Page 107 of The Hunting Ground


Font Size:

"He hurt you first." Nathan turned me in his arms, hands gentle on my face. "He hurt you. What you did was justice."

"With his own training." Hysteria edged my voice. "Used what he taught me to—God, the conditioning. It's all twisted up. I can't tell what's real anymore."

"I'm real." Nathan's forehead pressed to mine. "What I feel for you is real. No Institute, no retrieval, no family business. Just me."

"He said—brothers—"

"Never met him before.." Nathan's hands stayed steady on my face. "I don't have a brother. Don't work for any Institute. I'm just a man who breaks into places I shouldn't and steals things that don't belong to me."

"Like me."

"No." Fierce correction. "You don't belong to anyone. Not to him, not to me. That's what I was trying to help you understand."

The shaking got worse. Everything hurt—body, mind, the places where conditioning pulled against choice. I was kneeling in Gabriel's blood, Nathan's blood under my nails, my own blood singing with chemicals that made every sensation too sharp.

"He'll come back."

"Maybe." Nathan's thumb brushed tears I hadn't realized were falling. "But you fought him once. You can do it again."

"I almost killed you." The memory crashed through—attacking Nathan to protect Gabriel, the sound of his nose breaking, the way he'd refused to truly fight back. "I would have killed you for him."

"But you didn't." Simple faith in those green eyes. "When it mattered, you saw through it. Saw him for what he was."

"A monster who made me monstrous."

Nathan's hands tightened slightly on my face. "You're not monstrous. You're surviving something monstrous. There's a difference."

I laughed, the sound breaking apart. "Look at me. Covered in blood, shaking from withdrawal, programmed to fuck and fight and—"

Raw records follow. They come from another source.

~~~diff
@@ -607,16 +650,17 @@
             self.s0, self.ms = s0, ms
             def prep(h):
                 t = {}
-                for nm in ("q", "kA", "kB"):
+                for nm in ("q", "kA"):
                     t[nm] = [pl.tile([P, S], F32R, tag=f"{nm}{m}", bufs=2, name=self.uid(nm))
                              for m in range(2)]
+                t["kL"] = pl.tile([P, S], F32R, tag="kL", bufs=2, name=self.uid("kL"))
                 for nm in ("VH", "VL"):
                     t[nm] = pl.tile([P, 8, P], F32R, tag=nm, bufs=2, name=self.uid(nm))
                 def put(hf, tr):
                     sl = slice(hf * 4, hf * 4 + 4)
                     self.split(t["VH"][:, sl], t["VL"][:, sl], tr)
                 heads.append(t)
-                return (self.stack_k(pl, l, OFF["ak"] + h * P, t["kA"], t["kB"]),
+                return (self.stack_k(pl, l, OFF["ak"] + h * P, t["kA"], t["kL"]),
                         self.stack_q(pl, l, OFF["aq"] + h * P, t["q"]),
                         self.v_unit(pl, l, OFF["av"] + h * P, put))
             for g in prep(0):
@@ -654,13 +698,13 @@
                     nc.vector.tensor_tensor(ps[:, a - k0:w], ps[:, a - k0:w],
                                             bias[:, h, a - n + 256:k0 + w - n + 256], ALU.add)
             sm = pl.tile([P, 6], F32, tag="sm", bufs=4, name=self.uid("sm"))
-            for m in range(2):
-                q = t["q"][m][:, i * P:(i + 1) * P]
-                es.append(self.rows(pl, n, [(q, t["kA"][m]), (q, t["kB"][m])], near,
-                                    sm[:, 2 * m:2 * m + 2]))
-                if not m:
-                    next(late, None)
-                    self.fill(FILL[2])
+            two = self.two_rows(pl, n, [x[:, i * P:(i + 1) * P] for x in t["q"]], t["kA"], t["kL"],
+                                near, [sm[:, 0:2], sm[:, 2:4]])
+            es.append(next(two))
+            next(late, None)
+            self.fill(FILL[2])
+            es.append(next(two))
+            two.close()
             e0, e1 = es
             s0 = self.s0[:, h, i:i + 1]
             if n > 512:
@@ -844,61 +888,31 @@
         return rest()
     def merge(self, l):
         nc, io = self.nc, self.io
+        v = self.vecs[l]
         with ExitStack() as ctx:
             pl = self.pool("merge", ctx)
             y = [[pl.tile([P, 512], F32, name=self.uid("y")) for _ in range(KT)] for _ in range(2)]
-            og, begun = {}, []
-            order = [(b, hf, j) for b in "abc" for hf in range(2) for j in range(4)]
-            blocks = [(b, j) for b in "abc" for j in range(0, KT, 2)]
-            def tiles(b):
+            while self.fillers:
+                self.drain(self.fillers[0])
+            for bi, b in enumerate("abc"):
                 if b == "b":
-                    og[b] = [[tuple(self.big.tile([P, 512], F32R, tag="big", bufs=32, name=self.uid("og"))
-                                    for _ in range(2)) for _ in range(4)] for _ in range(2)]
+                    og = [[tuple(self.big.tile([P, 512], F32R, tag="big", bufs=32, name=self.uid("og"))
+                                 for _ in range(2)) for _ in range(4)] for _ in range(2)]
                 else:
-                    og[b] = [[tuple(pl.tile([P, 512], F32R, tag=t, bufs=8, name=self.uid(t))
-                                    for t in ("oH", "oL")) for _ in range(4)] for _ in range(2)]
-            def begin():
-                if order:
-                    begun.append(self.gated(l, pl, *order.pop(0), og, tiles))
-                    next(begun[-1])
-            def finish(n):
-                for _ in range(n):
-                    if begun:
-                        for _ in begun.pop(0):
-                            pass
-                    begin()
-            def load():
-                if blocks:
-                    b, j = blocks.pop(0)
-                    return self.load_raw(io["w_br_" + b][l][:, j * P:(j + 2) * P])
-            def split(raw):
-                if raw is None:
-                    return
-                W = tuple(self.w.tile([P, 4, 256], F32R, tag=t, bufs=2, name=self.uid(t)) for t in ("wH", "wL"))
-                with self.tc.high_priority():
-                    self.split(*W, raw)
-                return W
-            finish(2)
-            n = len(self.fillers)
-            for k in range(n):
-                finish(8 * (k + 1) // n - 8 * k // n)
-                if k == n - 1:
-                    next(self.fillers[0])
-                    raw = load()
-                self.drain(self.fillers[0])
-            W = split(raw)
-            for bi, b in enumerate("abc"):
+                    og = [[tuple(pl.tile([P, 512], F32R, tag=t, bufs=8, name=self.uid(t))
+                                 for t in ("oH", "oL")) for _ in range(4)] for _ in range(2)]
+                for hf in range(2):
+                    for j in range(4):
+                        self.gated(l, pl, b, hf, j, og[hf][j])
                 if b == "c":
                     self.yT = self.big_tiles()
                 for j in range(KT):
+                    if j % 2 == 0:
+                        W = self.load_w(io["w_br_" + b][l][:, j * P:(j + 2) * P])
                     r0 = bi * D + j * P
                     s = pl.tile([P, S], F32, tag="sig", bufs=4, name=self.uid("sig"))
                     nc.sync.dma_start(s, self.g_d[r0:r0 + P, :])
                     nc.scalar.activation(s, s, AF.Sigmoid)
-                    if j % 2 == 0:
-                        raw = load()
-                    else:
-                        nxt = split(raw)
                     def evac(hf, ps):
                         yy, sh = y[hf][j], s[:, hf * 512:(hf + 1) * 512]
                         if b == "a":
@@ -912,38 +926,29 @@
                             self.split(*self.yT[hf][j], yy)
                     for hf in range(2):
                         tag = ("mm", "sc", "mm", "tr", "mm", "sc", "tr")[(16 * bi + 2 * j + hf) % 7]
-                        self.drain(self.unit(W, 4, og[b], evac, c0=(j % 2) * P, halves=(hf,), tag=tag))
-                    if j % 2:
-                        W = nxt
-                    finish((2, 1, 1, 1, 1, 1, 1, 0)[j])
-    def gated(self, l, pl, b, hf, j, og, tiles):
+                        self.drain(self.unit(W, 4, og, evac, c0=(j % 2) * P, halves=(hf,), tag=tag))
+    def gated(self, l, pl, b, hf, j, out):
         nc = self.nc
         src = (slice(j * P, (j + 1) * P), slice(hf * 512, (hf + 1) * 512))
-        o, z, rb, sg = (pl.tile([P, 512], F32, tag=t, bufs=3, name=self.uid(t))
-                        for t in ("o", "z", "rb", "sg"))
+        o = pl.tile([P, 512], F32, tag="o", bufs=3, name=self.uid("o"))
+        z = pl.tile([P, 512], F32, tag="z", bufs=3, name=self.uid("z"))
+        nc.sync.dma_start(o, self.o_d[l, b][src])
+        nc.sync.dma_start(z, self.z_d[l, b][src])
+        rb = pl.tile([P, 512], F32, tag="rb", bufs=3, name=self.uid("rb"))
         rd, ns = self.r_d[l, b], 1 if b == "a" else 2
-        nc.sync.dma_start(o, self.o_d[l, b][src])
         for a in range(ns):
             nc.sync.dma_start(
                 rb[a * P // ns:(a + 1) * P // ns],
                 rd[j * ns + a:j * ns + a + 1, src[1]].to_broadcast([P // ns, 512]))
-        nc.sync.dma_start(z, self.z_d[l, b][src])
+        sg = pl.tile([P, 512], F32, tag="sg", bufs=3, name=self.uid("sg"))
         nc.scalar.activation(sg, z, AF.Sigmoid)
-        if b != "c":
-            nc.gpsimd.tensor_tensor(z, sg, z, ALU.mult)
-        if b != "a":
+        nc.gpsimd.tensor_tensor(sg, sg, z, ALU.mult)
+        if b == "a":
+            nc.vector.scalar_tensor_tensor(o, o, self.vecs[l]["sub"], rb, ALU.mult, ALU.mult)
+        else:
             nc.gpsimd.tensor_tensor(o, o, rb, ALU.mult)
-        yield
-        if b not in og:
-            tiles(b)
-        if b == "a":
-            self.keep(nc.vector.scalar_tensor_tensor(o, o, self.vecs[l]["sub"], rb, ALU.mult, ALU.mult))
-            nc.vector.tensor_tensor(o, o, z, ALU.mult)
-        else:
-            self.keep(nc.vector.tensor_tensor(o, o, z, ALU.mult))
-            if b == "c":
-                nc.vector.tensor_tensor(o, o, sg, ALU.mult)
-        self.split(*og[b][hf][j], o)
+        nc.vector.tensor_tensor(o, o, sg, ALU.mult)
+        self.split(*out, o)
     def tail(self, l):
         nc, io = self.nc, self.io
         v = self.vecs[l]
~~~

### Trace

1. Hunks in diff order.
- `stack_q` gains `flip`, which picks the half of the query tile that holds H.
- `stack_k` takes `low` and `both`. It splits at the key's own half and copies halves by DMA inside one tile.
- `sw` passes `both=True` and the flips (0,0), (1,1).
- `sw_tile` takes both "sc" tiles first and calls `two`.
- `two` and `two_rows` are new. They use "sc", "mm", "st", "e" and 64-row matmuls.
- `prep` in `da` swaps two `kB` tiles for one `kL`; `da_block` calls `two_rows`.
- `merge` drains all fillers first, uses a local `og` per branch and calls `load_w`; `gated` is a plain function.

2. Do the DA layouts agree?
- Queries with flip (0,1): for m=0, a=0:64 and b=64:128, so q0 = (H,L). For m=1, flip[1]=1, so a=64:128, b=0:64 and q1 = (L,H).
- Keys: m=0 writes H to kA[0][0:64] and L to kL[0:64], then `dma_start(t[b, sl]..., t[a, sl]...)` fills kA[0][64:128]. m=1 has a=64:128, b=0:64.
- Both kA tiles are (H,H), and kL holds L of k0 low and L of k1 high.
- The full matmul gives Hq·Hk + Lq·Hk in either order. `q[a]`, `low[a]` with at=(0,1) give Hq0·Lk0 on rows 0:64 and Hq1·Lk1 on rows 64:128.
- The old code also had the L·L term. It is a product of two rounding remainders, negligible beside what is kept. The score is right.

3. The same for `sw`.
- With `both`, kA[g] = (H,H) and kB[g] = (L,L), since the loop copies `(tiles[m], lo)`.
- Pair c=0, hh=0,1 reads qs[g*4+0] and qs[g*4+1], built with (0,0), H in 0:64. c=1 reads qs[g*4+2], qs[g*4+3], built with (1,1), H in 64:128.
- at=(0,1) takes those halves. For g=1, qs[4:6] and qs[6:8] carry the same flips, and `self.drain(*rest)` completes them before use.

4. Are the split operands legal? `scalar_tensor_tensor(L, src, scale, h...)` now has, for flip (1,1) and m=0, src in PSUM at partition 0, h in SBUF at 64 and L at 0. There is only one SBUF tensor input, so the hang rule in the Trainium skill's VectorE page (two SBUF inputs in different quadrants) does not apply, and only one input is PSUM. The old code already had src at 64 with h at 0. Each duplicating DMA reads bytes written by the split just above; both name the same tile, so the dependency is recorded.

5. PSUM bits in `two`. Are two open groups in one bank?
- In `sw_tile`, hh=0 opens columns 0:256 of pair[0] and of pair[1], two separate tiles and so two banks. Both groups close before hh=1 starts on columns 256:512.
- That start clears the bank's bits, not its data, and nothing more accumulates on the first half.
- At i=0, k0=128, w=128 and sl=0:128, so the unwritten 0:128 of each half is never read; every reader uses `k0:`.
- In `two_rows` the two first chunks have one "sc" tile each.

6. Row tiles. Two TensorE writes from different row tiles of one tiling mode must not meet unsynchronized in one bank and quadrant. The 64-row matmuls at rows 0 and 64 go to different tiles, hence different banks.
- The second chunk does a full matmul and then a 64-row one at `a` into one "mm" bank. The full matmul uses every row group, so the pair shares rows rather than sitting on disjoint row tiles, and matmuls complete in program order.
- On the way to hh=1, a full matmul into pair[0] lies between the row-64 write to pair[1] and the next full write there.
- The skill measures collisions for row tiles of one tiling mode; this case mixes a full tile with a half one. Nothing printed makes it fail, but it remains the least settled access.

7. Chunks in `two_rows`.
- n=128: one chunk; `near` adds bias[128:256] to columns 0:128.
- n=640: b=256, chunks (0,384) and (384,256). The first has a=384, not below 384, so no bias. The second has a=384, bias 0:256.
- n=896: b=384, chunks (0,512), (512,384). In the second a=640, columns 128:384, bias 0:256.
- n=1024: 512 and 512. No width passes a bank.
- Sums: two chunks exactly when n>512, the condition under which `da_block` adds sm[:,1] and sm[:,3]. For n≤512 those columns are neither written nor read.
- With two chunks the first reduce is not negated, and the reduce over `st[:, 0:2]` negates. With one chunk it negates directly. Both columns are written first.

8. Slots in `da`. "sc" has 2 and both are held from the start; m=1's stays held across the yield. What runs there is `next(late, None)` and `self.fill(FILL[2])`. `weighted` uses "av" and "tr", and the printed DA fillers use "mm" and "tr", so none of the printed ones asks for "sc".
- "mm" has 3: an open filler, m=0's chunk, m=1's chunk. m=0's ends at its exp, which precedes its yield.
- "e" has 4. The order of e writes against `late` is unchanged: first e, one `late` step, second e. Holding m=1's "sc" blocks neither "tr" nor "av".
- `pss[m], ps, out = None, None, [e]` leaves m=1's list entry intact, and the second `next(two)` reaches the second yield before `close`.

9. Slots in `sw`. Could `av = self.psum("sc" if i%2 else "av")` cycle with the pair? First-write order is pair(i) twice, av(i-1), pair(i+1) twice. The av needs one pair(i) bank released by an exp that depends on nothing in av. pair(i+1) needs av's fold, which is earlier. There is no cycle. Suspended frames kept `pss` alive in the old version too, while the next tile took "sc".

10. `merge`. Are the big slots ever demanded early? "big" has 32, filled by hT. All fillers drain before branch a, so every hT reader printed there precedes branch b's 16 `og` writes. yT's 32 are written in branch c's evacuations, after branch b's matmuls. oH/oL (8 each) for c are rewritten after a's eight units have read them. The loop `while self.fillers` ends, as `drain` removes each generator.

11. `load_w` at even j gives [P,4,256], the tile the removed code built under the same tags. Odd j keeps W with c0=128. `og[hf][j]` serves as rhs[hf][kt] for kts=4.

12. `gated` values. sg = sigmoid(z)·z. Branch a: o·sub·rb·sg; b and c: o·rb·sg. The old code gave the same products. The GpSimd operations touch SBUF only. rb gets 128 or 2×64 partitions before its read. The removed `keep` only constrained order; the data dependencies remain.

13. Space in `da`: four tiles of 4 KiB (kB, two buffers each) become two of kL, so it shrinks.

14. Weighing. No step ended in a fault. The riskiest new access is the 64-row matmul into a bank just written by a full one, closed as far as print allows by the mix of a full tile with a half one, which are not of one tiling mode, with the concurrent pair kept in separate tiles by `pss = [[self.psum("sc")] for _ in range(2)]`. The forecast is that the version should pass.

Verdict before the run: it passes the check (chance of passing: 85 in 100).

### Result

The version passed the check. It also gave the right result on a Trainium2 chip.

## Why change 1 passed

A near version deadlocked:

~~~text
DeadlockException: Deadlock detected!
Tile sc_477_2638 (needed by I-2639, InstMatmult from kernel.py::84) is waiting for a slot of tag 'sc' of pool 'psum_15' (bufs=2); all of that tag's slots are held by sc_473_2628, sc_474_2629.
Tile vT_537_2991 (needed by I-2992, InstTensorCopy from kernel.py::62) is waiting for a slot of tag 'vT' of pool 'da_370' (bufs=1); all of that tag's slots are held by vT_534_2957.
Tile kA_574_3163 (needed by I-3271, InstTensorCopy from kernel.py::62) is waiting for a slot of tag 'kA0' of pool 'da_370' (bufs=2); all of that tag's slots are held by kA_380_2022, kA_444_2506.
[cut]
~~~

"Human." He interrupted gently. "Messy and traumatized and achingly human. That's what I see."

Something in me cracked completely. The tears came harder, ugly sobbing that shook my whole frame. Three years of careful control shattering in the circle of Nathan's arms. He held me through it, rocking slightly, making soft sounds that weren't quite words.

"I don't know who I am without the programming." The admission hurt coming out. "Don't know what's me and what's him anymore."

"Then we'll figure it out together." Nathan pulled back enough to meet my eyes. "Day by day. Choice by choice. Until you know which voices are yours."

"What if they're all his?" The fear that lived beneath everything else. "What if he carved out everything real and left only what he built?"

"Then we'll build something new." His forehead touched mine again. "Something yours. Something chosen instead of forced."

The blood was cooling on my hands. Gabriel's, Nathan's, metaphorically my own. All mixed together in ways that felt prophetic. I'd have to carry all of it forward—the violence given and received, the careful cruelties that shaped me, the moment I'd chosen to redirect the knife.

"Prove it." The words came out desperate. "Prove I'm not his."

Nathan went very still. Understanding flickered in his eyes, followed by something that might have been grief.

"Bunny..."

"Please." I pressed closer, needing something I couldn't name. "The chemicals, the conditioning, everything's tangled. Need to know something's mine. That he didn't poison everything he touched."

Nathan's hands shook slightly as they moved to cradle my face. "This won't fix—"

"I know." Because I did. Sex wouldn't erase the programming. Wouldn't clean the blood or quiet the voices or make me someone who hadn't been crafted for ownership. "But I need—I need to choose it. Choose you. Choose something he didn't build into me."

"He built you to use sex as currency." Gentle reminder. "Are you sure this is choosing?"

I thought about it, really thought about it. The difference between the performative desire Gabriel had trained into me and whatever this was—raw and desperate and edged with violence. Not seduction but collision. Not currency but claim.